**TASK INSTRUCTIONS:** From the entries below, list each line with "other".

**ENTRIES SHOWN:**

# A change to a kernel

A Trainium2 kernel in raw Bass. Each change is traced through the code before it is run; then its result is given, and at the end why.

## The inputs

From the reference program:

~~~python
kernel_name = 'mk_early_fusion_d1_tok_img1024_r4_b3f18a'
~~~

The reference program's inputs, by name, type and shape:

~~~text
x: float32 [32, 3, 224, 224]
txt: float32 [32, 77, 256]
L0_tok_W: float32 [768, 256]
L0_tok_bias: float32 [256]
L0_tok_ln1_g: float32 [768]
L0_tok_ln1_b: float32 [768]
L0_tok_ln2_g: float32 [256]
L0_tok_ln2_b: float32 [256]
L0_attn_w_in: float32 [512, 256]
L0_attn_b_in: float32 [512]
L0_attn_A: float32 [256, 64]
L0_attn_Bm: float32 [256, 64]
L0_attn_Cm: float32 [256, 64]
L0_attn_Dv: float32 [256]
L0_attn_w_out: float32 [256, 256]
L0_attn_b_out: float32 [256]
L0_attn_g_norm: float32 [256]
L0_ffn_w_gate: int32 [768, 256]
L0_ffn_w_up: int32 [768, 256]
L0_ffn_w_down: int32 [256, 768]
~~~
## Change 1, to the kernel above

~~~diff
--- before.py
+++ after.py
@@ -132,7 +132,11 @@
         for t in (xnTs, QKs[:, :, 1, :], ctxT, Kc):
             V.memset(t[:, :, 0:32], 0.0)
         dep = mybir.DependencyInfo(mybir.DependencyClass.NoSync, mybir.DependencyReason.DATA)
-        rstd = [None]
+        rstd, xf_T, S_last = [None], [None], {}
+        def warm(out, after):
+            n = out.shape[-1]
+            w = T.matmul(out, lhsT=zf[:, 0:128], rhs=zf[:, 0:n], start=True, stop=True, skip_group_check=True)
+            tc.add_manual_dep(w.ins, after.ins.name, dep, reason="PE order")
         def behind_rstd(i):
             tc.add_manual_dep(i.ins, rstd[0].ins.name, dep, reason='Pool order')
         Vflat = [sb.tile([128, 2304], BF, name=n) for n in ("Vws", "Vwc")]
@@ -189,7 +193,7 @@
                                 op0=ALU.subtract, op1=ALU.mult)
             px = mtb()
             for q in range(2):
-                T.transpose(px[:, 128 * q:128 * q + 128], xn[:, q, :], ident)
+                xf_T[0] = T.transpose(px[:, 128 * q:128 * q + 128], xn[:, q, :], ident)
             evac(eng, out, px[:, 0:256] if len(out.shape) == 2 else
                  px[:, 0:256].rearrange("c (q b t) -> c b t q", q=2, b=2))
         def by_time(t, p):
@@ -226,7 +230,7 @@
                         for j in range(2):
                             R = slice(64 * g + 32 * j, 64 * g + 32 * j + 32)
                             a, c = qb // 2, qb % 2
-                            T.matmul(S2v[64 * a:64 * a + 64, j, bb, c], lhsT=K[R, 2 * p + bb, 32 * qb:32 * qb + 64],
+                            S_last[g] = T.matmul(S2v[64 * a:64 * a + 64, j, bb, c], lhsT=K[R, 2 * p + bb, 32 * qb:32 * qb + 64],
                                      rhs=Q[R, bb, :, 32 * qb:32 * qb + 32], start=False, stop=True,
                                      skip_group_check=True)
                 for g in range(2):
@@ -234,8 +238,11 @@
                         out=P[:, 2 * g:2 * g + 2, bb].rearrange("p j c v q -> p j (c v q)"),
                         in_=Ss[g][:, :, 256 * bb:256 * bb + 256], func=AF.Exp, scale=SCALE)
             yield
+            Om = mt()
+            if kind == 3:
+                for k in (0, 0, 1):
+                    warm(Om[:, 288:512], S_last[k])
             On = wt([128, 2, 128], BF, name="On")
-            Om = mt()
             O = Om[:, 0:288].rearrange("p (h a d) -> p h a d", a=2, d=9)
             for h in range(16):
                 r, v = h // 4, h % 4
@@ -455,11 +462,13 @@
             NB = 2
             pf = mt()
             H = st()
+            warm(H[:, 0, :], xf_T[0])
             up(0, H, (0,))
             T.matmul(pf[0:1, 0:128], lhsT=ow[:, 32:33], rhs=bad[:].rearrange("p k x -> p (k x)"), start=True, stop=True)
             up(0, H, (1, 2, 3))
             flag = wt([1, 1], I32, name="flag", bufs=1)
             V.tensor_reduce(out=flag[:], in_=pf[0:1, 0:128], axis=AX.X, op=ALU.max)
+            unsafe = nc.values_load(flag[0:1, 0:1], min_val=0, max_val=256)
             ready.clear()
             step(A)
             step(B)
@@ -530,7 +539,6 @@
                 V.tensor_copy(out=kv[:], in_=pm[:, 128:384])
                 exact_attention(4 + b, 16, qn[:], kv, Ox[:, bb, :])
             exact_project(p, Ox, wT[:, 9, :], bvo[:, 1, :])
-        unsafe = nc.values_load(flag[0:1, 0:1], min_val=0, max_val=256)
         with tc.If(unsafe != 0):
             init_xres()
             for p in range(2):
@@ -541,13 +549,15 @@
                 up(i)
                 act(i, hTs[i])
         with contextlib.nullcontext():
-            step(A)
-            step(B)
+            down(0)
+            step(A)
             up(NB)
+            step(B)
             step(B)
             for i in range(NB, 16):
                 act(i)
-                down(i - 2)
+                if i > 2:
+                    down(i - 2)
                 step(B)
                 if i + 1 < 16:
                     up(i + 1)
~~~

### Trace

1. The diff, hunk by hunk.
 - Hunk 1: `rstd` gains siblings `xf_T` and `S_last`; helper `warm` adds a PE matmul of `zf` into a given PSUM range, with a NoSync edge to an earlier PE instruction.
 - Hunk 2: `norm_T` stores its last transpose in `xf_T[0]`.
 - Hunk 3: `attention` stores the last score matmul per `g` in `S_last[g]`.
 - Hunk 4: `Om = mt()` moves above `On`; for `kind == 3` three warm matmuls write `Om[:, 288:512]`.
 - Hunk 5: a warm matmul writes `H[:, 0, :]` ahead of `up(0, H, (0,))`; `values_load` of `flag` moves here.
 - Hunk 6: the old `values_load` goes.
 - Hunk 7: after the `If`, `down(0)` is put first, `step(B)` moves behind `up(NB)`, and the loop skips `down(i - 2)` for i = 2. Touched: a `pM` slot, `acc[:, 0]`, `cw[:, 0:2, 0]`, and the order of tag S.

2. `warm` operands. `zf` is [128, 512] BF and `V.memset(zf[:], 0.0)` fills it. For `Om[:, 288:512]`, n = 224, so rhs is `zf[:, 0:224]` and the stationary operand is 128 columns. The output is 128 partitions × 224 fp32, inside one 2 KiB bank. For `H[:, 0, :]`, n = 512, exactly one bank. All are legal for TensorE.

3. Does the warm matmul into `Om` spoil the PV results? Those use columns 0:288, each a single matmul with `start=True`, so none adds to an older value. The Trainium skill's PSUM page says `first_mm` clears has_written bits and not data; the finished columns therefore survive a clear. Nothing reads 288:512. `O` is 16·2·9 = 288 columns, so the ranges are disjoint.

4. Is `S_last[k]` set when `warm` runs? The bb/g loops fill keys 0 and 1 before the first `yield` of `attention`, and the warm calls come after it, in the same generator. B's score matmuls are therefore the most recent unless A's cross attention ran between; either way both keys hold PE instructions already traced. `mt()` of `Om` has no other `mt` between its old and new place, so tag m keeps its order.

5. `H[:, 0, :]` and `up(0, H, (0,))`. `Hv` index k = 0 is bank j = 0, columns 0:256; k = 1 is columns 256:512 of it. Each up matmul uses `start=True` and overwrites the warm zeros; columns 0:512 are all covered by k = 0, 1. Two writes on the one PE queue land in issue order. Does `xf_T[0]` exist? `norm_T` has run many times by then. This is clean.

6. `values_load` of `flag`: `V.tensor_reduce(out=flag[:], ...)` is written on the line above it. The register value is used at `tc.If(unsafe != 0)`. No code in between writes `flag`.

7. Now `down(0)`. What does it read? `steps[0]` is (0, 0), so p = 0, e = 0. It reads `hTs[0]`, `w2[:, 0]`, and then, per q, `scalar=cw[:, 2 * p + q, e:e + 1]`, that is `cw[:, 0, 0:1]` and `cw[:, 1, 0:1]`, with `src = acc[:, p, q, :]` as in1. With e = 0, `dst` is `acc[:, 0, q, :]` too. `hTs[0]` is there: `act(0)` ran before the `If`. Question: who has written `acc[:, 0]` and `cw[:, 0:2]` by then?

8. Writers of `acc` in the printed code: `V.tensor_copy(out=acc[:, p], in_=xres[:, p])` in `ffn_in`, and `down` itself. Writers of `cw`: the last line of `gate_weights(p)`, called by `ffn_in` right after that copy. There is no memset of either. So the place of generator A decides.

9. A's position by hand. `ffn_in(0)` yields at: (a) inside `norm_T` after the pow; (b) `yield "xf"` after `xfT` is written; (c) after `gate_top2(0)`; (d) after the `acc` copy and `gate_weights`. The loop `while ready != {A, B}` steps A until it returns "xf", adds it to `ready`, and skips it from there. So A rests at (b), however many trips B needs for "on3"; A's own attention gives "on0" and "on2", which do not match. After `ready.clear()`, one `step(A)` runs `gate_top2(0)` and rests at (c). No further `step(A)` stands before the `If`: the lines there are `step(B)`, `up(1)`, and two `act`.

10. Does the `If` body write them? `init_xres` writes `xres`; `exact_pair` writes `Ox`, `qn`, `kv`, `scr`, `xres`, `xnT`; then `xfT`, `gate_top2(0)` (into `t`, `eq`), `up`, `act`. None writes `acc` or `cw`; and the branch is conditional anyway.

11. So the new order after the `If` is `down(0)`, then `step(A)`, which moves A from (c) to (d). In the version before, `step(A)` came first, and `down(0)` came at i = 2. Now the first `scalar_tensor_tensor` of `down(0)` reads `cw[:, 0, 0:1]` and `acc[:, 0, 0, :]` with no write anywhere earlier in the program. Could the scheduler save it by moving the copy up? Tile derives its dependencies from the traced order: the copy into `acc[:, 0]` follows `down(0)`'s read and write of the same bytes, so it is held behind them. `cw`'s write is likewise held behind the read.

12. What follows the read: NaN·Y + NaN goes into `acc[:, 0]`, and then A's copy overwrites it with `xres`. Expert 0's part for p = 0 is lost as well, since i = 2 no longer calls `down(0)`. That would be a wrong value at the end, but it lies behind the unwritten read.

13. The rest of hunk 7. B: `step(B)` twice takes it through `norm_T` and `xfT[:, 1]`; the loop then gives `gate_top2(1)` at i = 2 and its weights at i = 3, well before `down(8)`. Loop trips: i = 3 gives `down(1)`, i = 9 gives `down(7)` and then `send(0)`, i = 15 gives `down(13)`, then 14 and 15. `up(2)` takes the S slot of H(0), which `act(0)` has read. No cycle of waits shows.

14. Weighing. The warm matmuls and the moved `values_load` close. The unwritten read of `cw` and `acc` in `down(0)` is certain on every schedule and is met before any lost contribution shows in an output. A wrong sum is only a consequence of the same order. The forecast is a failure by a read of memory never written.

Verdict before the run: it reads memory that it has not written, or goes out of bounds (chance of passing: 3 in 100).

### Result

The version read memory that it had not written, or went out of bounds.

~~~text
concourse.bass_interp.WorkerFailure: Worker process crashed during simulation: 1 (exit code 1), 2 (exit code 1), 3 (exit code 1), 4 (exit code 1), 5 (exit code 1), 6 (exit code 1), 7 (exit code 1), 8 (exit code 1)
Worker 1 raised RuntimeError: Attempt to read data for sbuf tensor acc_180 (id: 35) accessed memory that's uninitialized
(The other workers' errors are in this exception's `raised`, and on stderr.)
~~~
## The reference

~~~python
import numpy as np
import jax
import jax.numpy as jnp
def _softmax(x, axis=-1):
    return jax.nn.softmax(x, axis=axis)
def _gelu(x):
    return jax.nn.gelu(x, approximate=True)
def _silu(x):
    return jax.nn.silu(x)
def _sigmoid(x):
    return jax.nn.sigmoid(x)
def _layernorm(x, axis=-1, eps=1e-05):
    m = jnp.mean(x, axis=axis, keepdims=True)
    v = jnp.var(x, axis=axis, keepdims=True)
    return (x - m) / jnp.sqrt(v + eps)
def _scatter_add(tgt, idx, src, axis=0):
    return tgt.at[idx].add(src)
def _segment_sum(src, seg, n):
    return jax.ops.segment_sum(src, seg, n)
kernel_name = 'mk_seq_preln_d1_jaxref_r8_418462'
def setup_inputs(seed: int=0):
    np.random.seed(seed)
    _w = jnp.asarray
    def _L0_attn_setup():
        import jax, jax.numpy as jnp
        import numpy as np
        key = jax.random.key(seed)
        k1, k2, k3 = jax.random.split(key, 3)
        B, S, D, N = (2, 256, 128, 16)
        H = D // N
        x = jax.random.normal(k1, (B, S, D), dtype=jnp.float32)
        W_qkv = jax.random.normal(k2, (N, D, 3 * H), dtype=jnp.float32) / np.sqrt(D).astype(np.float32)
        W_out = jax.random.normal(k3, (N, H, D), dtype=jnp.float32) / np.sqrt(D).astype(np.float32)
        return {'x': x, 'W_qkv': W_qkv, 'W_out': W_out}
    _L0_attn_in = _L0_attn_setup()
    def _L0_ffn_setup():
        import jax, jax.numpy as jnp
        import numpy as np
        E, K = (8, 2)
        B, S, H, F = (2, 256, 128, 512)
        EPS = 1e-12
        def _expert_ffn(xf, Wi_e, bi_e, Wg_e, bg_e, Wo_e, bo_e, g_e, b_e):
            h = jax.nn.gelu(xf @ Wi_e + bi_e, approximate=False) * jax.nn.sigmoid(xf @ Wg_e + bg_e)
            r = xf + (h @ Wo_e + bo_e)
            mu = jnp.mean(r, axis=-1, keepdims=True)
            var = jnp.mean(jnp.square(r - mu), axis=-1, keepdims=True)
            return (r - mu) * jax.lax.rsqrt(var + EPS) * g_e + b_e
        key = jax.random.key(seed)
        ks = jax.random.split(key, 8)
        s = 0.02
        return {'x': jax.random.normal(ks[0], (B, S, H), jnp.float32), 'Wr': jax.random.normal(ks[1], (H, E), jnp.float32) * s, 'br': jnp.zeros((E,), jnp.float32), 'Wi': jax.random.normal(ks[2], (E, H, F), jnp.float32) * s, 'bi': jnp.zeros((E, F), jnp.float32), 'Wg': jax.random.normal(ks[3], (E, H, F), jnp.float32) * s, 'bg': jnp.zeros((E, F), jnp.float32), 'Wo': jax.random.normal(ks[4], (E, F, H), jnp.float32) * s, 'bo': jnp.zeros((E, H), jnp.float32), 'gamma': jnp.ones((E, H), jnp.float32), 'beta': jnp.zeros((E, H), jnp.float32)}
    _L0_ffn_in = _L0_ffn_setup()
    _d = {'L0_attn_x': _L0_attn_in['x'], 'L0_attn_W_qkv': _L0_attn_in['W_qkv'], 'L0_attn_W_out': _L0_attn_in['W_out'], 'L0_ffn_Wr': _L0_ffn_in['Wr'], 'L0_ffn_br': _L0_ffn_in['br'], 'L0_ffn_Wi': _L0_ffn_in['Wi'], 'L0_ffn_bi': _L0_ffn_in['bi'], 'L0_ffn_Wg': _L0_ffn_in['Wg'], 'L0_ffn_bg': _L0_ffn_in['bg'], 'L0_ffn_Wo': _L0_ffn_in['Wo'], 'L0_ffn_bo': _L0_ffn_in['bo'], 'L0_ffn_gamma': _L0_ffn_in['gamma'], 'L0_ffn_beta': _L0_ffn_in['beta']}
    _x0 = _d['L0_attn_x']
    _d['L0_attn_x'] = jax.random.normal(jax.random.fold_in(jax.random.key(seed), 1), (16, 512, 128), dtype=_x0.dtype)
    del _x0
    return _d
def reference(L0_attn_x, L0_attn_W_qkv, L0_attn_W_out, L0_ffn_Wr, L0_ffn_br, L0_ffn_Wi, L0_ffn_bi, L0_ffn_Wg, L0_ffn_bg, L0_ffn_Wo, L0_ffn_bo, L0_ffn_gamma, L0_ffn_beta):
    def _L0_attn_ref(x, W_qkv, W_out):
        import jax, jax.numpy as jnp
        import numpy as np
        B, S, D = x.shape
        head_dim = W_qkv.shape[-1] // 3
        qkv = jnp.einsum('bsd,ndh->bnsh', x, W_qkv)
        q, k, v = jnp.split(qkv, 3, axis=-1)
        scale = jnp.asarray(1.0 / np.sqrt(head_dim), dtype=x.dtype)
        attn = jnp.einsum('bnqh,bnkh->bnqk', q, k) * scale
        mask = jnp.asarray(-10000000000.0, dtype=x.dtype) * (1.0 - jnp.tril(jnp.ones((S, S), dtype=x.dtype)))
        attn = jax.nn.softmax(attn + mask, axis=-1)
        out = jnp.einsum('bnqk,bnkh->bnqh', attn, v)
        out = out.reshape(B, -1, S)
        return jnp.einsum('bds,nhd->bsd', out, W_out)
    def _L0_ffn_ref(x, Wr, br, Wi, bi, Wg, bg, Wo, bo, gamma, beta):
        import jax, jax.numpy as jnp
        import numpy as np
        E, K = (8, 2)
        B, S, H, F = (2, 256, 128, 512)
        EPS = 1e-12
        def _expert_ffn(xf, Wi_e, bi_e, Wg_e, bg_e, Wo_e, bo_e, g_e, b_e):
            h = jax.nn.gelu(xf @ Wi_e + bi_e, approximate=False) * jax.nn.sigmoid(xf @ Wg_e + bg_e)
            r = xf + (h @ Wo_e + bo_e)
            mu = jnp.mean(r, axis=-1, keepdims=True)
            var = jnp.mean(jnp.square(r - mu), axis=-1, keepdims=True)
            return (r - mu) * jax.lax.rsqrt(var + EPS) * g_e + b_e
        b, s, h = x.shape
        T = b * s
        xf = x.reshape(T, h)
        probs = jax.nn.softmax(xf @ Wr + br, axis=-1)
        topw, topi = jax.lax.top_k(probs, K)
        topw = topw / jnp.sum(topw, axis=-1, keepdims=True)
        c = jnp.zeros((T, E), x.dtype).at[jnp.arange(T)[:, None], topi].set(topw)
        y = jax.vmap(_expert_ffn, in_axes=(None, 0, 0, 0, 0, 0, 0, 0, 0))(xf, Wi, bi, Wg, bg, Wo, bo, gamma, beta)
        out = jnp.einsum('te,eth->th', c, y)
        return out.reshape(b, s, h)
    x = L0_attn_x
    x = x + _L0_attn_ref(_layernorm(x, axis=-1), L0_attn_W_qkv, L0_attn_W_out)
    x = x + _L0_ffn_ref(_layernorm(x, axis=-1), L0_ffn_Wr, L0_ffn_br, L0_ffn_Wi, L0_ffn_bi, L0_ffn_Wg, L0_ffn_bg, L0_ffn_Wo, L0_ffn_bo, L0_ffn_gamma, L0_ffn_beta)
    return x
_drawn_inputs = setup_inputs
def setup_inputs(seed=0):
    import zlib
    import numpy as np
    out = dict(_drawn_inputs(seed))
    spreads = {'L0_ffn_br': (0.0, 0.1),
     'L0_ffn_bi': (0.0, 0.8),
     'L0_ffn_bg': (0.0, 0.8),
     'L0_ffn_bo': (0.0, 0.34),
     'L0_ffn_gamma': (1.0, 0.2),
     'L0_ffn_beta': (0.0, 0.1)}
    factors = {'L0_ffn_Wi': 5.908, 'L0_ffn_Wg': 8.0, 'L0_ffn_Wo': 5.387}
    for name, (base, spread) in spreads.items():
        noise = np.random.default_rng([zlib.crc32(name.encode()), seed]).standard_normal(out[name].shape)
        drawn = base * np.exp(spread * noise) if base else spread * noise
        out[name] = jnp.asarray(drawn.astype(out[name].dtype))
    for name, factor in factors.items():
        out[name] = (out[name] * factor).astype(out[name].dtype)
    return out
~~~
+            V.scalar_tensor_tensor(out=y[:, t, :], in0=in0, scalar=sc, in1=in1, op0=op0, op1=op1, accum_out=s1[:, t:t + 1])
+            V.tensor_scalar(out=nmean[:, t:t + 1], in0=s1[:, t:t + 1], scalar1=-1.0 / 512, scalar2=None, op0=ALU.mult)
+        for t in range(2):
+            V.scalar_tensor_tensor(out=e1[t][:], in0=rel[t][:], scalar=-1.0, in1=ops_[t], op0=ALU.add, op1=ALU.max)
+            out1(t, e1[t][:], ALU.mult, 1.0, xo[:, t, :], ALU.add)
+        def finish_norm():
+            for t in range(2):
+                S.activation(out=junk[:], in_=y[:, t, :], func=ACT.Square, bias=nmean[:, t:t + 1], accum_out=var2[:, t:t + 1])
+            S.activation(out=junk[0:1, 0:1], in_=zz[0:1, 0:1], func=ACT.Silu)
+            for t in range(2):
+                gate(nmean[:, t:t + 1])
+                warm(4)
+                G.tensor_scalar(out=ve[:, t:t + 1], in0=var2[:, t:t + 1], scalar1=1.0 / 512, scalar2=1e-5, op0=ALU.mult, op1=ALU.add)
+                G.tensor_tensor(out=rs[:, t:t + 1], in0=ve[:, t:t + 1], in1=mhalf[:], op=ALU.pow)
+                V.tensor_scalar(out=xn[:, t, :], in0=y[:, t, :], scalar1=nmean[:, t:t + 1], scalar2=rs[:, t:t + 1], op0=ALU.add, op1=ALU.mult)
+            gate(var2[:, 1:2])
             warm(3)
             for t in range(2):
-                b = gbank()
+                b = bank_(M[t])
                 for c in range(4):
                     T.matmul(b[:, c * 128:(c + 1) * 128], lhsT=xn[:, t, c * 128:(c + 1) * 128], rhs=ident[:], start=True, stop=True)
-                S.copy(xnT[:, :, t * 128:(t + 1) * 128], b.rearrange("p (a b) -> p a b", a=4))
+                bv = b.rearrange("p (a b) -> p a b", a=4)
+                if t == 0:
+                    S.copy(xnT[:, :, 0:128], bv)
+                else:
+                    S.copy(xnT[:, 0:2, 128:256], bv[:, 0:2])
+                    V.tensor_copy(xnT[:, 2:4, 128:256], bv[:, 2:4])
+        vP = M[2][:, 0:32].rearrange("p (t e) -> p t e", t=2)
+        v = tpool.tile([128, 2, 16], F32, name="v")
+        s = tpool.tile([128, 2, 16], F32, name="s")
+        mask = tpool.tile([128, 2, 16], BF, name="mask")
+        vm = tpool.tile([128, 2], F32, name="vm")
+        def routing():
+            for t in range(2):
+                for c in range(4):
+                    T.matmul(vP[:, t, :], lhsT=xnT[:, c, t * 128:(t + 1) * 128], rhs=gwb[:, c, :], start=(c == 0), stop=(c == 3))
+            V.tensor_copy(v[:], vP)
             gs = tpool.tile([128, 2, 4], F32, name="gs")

**RESPONSE TO THE EXERCISE:**
4. Is `S_last[k]` set when `warm` runs? The bb/g loops fill keys 0 and 1 before the first `yield` of `attention`, and the warm calls come after it, in the same generator. B's score matmuls are therefore the most recent unless A's cross attention ran between; either way both keys hold PE instructions already traced. `mt()` of `Om` has no other `mt` between its old and new place, so tag m keeps its order.
(The other workers' errors are in this exception's `raised`, and on stderr.)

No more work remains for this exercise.